Прошлый год в это время земля была уже белая, теперь осень перестоялась, и по черной земле далеко заметные ходят и ложатся белые зайцы: вот кому теперь плохо! Но чего бояться серому барсуку? Мне кажется, барсуки еще ходят. Какие теперь они жирные! Пробую постеречь у норы. В это мрачное время в еловом лесу не сразу доберешься до той тишины, где нет нашей комнатной расценки мрачных и веселых сезонов, а неизменно движется все и в этом неустанном движении находит свой смысл и отраду. Этот яр, где живут барсуки, до того крут, что, взбираясь туда, часто приходится на песке оставлять свою пятерню рядом с барсучьей. У ствола старой ели я сажусь и сквозь нижнюю еловую лапину слежу за главной норой. Белочка, обкладывая мохом на зиму свое гайно, обронила посорку, и вот тут началась та самая тишина, слушая которую охотник может, не скучая, часами сидеть у норы барсука.

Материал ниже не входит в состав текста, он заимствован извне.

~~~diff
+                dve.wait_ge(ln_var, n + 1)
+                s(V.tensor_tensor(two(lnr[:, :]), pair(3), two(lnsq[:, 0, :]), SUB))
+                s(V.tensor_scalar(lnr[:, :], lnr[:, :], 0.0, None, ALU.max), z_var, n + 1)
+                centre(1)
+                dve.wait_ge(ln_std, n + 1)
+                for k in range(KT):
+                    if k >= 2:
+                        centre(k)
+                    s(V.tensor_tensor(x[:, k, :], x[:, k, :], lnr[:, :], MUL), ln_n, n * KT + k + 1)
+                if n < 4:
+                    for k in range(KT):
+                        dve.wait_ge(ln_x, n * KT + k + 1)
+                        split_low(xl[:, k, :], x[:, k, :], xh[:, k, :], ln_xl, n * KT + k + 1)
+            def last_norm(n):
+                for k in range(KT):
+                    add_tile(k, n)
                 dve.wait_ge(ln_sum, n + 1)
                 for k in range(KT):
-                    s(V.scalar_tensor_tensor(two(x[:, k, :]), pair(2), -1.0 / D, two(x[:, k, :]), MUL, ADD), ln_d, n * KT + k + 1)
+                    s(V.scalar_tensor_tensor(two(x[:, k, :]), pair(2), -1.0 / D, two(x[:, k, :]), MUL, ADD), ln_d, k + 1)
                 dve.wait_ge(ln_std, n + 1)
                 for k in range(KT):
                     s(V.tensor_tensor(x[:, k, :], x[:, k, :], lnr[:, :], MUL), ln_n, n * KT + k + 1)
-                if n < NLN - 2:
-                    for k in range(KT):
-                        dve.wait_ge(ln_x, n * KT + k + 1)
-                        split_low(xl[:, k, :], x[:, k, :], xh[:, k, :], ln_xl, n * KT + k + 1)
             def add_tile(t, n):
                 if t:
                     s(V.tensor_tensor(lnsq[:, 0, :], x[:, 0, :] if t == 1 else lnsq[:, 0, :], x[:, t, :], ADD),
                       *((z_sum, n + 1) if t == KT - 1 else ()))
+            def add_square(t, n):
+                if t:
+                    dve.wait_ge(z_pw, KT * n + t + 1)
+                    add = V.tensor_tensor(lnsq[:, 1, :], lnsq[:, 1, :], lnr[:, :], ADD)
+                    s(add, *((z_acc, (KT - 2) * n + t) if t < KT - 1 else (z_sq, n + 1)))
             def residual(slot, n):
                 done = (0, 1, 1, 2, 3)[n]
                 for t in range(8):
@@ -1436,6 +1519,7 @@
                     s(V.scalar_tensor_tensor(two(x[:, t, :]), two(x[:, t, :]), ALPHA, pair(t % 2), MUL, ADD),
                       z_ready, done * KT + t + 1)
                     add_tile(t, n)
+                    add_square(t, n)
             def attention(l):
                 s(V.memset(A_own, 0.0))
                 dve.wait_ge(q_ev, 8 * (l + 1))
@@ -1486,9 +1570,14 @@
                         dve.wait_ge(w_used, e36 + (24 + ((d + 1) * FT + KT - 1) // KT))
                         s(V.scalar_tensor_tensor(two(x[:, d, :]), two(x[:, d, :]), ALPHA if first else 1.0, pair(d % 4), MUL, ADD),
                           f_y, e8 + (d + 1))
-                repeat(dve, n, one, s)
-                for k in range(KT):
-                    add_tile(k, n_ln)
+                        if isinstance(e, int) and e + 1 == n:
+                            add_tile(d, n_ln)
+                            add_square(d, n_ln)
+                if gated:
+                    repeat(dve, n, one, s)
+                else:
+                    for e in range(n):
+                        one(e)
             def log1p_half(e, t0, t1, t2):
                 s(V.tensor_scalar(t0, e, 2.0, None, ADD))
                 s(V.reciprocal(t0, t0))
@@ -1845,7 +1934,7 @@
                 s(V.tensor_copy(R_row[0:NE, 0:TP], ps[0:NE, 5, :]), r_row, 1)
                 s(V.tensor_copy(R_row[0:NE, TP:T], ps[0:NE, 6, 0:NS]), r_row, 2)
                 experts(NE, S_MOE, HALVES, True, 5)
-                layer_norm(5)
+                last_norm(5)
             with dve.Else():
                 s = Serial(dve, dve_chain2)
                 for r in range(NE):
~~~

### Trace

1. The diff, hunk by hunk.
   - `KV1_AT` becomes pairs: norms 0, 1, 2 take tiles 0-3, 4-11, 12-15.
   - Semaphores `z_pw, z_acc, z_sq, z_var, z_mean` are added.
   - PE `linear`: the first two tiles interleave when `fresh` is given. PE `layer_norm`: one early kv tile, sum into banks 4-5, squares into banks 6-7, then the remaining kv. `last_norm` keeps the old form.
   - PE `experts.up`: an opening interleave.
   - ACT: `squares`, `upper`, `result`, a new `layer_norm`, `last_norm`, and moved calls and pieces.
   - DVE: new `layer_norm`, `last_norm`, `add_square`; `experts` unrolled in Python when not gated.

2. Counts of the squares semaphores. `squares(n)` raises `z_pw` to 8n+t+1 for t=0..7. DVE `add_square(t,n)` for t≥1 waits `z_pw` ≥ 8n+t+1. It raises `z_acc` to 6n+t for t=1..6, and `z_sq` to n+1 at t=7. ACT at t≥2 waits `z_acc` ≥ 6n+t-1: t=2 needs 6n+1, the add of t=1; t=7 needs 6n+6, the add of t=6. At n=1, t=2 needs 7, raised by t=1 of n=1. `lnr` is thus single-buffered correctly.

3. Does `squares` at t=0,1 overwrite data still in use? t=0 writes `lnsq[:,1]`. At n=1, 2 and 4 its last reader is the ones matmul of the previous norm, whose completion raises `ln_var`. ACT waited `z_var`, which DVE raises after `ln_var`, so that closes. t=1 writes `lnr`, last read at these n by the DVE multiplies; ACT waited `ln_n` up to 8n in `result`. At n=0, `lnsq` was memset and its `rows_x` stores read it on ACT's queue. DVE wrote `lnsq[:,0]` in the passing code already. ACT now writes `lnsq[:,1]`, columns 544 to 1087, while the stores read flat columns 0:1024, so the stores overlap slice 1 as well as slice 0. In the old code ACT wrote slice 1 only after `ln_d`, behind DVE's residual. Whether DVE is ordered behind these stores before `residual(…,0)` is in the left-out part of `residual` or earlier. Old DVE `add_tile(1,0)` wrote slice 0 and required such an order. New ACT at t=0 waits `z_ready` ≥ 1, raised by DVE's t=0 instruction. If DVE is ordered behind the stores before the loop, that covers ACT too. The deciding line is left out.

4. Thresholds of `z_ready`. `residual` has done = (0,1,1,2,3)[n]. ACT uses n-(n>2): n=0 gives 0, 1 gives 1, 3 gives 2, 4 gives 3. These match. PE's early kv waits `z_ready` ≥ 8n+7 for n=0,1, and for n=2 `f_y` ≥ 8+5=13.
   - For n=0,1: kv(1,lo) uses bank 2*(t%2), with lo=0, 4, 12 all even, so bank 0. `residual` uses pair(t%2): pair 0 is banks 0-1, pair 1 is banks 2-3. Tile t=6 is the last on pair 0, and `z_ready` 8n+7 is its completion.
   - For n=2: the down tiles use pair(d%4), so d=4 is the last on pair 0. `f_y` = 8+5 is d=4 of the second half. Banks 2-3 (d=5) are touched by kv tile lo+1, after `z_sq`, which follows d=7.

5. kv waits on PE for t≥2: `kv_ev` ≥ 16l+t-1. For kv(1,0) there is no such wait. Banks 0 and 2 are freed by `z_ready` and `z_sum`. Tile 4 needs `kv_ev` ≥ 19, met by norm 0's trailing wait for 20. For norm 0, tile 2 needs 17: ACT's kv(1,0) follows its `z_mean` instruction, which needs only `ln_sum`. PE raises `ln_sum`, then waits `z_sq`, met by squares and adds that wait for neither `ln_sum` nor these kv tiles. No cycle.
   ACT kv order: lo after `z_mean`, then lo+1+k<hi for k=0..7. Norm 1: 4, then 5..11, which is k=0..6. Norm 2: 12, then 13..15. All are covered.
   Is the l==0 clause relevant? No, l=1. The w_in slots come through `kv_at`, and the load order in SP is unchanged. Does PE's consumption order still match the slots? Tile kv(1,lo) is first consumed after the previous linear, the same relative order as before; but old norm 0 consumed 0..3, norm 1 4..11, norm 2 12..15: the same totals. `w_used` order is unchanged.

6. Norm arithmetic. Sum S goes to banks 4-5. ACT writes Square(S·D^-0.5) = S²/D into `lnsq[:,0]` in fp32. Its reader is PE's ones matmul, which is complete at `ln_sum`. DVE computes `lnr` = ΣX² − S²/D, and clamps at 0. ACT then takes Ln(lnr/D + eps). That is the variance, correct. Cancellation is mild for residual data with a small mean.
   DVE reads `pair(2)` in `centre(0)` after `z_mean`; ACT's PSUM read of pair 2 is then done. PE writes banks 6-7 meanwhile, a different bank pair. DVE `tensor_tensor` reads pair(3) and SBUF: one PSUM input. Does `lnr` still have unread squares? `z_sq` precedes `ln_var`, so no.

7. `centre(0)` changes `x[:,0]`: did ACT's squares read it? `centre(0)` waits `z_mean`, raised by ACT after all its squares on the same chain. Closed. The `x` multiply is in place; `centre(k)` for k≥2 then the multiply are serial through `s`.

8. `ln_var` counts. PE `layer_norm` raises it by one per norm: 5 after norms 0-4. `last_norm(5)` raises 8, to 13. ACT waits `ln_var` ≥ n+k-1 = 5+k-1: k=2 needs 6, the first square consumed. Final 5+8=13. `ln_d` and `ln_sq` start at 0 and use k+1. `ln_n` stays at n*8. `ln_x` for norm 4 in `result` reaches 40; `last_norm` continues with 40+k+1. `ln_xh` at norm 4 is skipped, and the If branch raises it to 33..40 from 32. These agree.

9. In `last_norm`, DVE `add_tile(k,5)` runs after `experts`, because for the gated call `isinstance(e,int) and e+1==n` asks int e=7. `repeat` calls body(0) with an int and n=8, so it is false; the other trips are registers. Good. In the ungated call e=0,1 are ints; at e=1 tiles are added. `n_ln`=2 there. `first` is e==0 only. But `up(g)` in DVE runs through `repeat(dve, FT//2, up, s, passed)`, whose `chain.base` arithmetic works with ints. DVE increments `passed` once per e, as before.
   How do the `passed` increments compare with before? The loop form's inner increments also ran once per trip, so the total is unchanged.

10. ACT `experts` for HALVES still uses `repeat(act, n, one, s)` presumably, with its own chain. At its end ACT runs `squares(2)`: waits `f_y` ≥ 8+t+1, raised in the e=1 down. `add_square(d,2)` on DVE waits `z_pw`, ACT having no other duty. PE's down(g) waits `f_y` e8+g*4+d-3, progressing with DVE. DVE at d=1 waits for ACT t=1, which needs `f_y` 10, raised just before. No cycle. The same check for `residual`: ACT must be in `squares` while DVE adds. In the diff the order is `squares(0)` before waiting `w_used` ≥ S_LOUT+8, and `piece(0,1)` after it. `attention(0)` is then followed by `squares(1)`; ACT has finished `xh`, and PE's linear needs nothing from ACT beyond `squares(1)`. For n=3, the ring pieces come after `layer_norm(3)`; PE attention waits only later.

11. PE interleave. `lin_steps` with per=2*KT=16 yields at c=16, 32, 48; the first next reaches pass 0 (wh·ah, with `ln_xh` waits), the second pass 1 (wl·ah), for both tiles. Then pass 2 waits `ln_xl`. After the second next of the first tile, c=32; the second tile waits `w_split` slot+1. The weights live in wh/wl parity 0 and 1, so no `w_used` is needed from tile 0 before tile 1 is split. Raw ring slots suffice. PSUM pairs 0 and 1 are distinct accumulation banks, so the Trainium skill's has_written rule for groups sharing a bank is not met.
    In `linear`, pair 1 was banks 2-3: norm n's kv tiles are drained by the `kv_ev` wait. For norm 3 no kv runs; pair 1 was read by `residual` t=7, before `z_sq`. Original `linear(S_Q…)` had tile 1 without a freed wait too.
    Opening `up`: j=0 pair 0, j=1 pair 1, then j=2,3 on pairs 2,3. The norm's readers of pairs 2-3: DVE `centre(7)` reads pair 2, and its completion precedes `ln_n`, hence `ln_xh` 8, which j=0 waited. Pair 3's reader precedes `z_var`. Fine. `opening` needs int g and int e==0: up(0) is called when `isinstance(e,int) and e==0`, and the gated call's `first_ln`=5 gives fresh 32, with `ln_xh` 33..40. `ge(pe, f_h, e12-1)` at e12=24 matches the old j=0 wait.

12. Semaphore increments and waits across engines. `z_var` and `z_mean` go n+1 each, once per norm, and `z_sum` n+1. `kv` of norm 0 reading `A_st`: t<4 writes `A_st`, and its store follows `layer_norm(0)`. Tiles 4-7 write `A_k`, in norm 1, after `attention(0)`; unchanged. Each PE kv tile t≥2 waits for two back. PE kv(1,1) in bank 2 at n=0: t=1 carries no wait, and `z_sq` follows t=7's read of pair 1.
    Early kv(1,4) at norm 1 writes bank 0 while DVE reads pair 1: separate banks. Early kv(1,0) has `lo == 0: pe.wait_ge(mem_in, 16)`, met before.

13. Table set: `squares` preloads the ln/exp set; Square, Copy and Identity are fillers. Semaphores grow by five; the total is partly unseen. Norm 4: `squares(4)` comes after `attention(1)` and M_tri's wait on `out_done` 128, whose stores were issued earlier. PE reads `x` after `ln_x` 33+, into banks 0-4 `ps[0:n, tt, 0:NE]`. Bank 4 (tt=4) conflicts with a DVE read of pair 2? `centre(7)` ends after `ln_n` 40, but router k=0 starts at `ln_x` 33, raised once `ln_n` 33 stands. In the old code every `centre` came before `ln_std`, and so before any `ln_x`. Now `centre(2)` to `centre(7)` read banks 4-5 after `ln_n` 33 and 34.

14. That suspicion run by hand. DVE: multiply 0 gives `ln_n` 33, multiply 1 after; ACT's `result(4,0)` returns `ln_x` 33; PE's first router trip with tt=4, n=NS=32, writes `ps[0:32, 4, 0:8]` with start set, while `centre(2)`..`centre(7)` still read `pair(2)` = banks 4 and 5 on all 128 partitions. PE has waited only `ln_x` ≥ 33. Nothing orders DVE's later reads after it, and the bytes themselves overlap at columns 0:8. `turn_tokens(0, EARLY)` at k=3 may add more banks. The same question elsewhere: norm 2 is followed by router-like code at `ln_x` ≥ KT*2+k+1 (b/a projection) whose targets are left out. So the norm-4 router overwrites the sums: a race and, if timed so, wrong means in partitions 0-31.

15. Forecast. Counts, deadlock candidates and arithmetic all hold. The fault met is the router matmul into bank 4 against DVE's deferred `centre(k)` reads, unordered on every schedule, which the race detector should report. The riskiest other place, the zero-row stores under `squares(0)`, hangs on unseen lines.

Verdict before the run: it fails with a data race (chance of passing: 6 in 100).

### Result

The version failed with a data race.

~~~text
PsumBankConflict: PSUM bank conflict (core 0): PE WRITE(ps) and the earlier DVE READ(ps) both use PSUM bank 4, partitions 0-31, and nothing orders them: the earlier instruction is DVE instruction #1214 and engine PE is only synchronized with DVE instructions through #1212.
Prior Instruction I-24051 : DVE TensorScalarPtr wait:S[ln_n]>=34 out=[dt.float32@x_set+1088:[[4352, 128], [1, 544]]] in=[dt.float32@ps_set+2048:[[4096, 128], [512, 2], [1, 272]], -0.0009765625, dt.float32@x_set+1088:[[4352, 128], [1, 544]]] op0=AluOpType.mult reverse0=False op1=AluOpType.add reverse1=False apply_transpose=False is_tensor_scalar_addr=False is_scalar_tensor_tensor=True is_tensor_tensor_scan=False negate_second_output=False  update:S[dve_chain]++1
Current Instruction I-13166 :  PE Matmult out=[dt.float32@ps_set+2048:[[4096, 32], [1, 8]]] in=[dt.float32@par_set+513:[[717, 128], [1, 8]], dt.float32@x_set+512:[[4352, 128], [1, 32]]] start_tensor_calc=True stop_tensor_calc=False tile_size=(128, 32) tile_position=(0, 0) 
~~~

Под этим тяжелым небом, подпертым частыми елками, нет ни малейших намеков на движение солнца, но когда солнце садится, барсук это знает в своей темной норе и немного спустя с большой осторожностью пробует выйти на свою ночную охоту. Не раз, высунув нос, он фыркнет и спрячется и вдруг с необычайной живостью выскочит, и охотник не успеет моргнуть. Гораздо лучше садиться перед рассветом, когда барсук возвращается, – тогда он просто идет и далеко шелестит. Но теперь по времени надо бы лежать барсуку в зимней спячке, теперь не каждый день он выходит, и жалко ночь напрасно сидеть и потом днем отсыпаться.

Не в кресле сидишь, ноги стали как неживые, но барсук вдруг высунул нос, и все стало лучше, чем в кресле. Чуть показал нос и в тот же миг спрятался. Через полчаса еще показал, подумал и скрылся вовсе в норе…

Да так вот и не вышел. А я еще не успел дойти к леснику, полетели белые мухи. Неужели барсук, только высунув нос из норы, это почуял?

Беляк

Прямой мокрый снег всю ночь в лесу наседал на сучки, обрывался, падал, шелестел. Шорох выгнал белого зайца из леса, и он, наверно, смекнул, что к утру черное поле сделается белым и ему, совершенно белому, можно спокойно лежать. И он лег на поле недалеко от леса, а недалеко от него, тоже как заяц, лежал выветренный за лето и побеленный солнечными лучами череп лошади. К рассвету все поле было покрыто, и в белой безмерности исчезли и белый заяц, и белый череп.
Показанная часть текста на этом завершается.